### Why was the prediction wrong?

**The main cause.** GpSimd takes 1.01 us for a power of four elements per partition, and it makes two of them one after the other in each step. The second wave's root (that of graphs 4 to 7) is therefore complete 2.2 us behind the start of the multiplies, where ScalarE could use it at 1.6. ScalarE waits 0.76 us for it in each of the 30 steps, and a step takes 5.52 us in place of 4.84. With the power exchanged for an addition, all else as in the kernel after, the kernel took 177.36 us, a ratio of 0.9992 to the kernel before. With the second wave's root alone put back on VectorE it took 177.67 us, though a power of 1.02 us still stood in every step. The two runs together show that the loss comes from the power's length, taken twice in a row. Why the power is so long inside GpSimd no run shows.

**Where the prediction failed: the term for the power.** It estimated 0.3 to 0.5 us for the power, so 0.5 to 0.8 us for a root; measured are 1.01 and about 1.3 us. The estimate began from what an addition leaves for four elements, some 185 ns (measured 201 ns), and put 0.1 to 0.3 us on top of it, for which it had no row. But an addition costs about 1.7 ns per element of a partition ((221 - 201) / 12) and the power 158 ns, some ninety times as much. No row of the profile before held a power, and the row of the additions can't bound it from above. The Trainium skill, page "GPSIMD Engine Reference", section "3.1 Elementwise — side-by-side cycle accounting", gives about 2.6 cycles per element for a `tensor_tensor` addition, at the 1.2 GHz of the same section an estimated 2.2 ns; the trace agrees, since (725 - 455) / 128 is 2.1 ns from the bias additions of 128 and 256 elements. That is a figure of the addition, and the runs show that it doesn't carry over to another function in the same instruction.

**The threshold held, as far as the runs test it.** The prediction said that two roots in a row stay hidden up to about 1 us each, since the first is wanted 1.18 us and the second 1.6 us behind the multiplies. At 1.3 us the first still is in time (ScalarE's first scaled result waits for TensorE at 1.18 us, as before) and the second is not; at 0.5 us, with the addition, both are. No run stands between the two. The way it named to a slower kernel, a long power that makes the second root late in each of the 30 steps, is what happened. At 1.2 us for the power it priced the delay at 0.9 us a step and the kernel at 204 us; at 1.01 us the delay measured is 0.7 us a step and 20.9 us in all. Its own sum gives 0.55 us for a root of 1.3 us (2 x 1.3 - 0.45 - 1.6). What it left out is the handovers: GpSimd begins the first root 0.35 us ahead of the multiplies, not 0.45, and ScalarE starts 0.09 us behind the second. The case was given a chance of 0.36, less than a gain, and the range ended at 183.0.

********

§ Task objective
Copy the lines from the start of the data verbatim, stopping after the line containing "no run shows.".

§ Answer space
### Why was the prediction wrong?

**The main cause.** GpSimd takes 1.01 us for a power of four elements per partition, and it makes two of them one after the other in each step. The second wave's root (that of graphs 4 to 7) is therefore complete 2.2 us behind the start of the multiplies, where ScalarE could use it at 1.6. ScalarE waits 0.76 us for it in each of the 30 steps, and a step takes 5.52 us in place of 4.84. With the power exchanged for an addition, all else as in the kernel after, the kernel took 177.36 us, a ratio of 0.9992 to the kernel before. With the second wave's root alone put back on VectorE it took 177.67 us, though a power of 1.02 us still stood in every step. The two runs together show that the loss comes from the power's length, taken twice in a row. Why the power is so long inside GpSimd no run shows.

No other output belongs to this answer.